Lepidozona serrata (Carpenter, 1864)

(Figures 2G, 6G–L)

Ischnochiton serratus Carpenter, 1864: 517–686 . Chresonymy and synonymy in Ferreira (1974).

Type material. The holotype (USNM 16204) is lost according to Kaas & Van Belle (1987) . Paratype, PRM 98.

Type locality. Cabo San Lucas, Baja California Sur, México .

Material examined. Three specimens, BL 7.9–8.7 mm.

Habitat. In the intertidal on medium–sized rocks buried in sand, with brown and red crusty algae patches.

Remarks. The tegmentum of Lepidozona serrata is usually eroded; it exhibits a fine sculpture of radial low ribs (Figs. 6G–I). The posterior margin of the head and intermediates valves displays 8–9 longitudinally arranged denticles (Figs. 6G–H); central areas with net–like sculpture and smooth jugal area (Figs. 6H–I); lateral areas somewhat raised with 3 radial fine grooves (Fig. 6H). Girdle with small, bent dorsal scales with small, rounded spheres aligned longitudinally towards its distal edge (Fig. 6K). Radula with unicuspid major lateral teeth; the central tooth is larger than the minor lateral tooth, which is distally bilobulated (Fig. 6L).

Ferreira (1974) reported the distribution of this species from San Diego, California, to Magdalena Bay on the west coast of Baja California (BC), from the interior of the Gulf of California, from San Luis Gonzaga to Cabo San Lucas, including Punta Chivato of Bahía Concepcion, Bahía Kino, Guaymas, Mazatlán and the islands of Espíritu Santo, San Francisco, Carmen, Coronados, Tiburón and Tres Marías. Kaas & Van Belle (1987) considered the same distribution and added that it is "continuously" distributed throughout the Gulf of California. In the present study, only three L. serrata individuals were registered from two sites: Playa las Palmas and Bahía Kino, both in Sonora.
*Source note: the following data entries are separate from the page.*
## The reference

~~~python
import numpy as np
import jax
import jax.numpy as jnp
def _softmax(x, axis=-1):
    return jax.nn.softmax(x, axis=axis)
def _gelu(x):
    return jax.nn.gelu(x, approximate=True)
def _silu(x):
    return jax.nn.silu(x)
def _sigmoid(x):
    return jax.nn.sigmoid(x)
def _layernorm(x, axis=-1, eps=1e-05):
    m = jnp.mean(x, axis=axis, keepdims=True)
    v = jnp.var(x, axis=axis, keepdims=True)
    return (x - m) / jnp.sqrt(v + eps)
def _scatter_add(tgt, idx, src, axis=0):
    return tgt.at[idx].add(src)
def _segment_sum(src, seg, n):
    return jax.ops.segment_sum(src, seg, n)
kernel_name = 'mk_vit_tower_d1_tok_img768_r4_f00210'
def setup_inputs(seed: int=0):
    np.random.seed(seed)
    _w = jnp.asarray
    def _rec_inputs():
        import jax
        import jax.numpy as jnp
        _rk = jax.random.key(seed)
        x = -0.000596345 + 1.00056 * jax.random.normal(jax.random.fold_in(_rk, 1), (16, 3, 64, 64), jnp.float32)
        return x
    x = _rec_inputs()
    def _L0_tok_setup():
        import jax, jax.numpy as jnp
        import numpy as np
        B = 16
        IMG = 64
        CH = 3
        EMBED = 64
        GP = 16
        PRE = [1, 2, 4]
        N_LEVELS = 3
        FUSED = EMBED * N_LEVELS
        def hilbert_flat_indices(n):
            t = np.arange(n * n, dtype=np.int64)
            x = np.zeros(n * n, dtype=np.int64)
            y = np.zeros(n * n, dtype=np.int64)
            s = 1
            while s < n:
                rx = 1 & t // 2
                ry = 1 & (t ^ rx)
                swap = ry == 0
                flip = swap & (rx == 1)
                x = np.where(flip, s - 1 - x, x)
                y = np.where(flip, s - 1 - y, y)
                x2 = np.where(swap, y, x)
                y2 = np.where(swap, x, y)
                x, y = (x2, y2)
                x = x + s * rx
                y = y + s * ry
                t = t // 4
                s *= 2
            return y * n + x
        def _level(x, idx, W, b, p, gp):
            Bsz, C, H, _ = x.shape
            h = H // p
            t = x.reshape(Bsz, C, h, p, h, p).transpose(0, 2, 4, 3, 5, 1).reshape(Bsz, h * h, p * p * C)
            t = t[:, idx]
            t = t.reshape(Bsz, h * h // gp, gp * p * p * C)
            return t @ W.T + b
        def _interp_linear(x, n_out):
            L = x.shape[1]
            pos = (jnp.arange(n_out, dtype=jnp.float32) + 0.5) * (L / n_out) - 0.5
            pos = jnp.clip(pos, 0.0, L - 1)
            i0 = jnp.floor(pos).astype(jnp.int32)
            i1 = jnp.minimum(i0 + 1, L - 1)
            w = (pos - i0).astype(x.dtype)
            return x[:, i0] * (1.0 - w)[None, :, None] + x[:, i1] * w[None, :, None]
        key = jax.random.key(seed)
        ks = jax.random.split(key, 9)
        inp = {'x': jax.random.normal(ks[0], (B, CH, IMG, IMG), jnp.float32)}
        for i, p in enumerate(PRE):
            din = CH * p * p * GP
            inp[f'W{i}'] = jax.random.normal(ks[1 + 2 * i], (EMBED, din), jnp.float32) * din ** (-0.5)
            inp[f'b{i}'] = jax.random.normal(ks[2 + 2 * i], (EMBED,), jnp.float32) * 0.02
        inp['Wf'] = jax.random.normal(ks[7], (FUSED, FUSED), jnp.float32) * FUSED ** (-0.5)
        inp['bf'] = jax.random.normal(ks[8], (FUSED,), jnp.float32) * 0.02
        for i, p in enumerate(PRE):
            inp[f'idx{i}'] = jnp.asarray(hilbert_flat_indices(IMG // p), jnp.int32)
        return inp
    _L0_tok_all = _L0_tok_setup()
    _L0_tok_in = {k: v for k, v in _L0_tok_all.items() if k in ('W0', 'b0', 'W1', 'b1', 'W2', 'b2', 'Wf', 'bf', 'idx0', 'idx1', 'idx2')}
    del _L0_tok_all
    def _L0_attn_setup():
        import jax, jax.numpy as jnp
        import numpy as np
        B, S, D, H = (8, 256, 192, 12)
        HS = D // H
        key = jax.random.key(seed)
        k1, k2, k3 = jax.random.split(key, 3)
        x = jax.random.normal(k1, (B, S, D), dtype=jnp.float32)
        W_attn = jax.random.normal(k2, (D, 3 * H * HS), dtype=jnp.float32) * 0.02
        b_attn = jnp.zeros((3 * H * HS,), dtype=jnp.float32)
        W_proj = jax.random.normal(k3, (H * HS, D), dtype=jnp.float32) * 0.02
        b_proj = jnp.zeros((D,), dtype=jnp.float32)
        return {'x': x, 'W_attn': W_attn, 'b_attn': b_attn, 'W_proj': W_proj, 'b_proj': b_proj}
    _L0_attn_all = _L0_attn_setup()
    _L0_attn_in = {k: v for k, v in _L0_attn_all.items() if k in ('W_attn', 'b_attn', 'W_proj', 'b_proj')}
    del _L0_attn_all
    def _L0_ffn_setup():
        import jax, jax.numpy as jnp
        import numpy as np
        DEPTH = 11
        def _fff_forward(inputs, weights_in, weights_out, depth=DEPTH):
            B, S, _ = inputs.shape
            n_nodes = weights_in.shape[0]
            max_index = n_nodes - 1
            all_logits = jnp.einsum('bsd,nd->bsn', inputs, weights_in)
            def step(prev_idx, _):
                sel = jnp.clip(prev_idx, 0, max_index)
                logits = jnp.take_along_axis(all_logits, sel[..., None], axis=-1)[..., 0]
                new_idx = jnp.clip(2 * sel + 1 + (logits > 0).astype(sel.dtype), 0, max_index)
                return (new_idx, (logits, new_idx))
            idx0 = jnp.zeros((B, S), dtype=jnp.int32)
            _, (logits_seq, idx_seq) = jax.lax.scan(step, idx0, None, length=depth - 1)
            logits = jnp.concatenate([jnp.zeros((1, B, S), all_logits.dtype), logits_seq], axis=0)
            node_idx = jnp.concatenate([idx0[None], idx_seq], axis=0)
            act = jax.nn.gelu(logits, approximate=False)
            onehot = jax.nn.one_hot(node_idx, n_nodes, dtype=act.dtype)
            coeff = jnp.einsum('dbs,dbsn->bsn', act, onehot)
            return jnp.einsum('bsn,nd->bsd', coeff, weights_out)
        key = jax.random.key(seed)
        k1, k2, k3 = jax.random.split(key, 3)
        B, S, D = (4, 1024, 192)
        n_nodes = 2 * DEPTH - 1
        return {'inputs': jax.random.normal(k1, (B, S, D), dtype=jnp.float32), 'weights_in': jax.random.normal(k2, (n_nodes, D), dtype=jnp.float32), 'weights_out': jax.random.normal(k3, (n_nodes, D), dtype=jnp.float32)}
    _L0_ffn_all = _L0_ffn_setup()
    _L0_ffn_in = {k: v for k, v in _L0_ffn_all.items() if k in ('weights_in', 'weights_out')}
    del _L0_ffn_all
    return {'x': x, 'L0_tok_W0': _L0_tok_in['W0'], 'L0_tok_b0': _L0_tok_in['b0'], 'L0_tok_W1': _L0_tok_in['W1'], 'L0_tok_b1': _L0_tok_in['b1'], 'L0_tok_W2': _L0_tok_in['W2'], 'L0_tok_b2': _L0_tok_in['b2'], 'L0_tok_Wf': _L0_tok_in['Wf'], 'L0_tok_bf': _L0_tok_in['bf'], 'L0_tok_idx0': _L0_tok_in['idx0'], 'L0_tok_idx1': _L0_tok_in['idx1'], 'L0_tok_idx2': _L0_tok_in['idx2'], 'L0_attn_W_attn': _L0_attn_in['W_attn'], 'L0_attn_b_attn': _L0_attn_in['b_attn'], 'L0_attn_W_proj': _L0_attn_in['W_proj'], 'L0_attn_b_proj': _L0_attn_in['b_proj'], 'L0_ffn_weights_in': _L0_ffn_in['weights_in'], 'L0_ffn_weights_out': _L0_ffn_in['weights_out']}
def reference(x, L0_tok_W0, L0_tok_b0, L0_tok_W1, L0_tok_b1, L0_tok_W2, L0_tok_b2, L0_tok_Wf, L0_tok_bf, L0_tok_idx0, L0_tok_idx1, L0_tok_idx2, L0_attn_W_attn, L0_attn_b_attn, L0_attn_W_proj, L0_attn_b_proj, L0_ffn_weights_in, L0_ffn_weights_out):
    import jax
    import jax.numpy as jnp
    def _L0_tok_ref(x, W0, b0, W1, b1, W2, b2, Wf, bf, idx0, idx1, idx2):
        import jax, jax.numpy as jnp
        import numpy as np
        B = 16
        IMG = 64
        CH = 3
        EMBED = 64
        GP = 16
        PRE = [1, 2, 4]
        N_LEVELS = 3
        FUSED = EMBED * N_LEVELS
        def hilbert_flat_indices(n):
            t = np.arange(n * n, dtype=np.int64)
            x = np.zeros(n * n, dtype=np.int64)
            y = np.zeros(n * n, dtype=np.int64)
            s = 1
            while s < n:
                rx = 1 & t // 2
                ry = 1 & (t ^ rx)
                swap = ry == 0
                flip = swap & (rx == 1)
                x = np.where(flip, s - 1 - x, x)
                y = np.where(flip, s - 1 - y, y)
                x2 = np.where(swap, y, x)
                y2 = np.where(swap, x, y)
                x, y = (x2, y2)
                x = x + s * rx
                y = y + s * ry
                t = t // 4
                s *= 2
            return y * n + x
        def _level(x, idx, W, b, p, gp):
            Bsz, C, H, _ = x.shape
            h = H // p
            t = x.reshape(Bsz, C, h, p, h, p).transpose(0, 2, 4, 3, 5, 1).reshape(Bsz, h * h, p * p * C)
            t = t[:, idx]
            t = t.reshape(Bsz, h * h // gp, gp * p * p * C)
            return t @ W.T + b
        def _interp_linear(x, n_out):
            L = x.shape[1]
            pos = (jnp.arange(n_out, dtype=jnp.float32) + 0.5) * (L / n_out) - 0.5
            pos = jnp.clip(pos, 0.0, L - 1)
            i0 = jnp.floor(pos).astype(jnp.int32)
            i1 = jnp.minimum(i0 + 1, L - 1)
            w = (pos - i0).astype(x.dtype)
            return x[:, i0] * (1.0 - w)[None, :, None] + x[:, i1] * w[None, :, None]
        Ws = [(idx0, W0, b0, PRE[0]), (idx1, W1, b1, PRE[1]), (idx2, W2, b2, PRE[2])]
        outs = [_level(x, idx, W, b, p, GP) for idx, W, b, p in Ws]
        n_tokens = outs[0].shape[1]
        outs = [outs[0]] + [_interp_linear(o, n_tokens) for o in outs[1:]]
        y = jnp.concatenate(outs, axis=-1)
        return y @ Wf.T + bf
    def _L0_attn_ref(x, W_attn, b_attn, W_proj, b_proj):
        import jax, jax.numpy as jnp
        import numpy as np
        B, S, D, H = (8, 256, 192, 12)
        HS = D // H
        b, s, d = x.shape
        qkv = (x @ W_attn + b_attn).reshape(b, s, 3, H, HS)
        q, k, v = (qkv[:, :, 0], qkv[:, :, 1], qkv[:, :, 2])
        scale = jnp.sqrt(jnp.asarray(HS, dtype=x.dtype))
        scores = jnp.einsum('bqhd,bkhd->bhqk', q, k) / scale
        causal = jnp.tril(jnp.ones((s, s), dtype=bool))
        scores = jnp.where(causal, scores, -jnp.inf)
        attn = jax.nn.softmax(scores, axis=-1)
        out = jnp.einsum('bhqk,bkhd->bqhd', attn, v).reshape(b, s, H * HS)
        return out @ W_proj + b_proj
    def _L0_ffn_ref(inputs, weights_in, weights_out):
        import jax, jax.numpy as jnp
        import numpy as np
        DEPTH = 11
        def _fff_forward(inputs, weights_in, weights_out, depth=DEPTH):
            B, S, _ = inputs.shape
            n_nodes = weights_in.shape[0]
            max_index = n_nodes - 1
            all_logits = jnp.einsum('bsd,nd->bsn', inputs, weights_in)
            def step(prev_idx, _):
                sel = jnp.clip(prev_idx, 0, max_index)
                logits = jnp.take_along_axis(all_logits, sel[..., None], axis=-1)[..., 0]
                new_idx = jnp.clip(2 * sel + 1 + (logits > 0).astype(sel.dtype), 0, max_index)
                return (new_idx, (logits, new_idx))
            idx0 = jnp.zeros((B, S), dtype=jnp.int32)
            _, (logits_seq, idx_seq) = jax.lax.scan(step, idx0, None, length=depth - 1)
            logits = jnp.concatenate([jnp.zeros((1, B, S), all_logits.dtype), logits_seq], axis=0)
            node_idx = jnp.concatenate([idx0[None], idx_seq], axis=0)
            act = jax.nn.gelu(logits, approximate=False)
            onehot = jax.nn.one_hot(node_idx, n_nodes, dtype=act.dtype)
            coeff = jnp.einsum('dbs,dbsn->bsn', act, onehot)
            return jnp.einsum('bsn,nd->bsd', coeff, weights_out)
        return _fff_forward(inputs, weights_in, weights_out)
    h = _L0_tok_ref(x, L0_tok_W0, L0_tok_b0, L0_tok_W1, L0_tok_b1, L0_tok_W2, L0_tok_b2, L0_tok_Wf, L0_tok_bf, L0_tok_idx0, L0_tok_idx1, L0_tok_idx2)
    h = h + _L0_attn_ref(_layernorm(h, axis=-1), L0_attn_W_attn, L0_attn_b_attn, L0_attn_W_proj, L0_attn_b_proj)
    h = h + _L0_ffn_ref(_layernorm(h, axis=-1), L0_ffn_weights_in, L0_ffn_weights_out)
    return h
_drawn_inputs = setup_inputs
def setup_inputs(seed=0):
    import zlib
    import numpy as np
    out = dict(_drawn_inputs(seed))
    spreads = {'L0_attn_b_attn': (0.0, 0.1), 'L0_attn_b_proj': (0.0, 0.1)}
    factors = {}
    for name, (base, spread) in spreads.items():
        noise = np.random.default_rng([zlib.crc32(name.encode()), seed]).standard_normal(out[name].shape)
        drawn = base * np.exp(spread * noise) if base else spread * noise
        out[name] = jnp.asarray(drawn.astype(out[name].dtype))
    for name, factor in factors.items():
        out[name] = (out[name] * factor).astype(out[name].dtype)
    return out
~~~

Pilsbry (1892) considered L. serrata as a member of the genus Ischnochiton, because according to him, the species is smaller than other species of Lepidozona . Ferreira (1974) and Pilsbry (1892) identified significant morphological differences between L. serrata and the diagnostic characteristics of the genus Lepidozona . Both authors considered that the few similarities that L. serrata shares with the other members of the genus Lepidozona might be the result of convergences and a possible polyphyletic origin of the genus. Moreover, other Lepidozona species have a reduced number of ribs on the lateral areas (2–4) and the postmucronal area of the tail valve (8–6 ribs). In addition, the girdle scales are much smaller (200 μm) than those observed in the other species of the genus.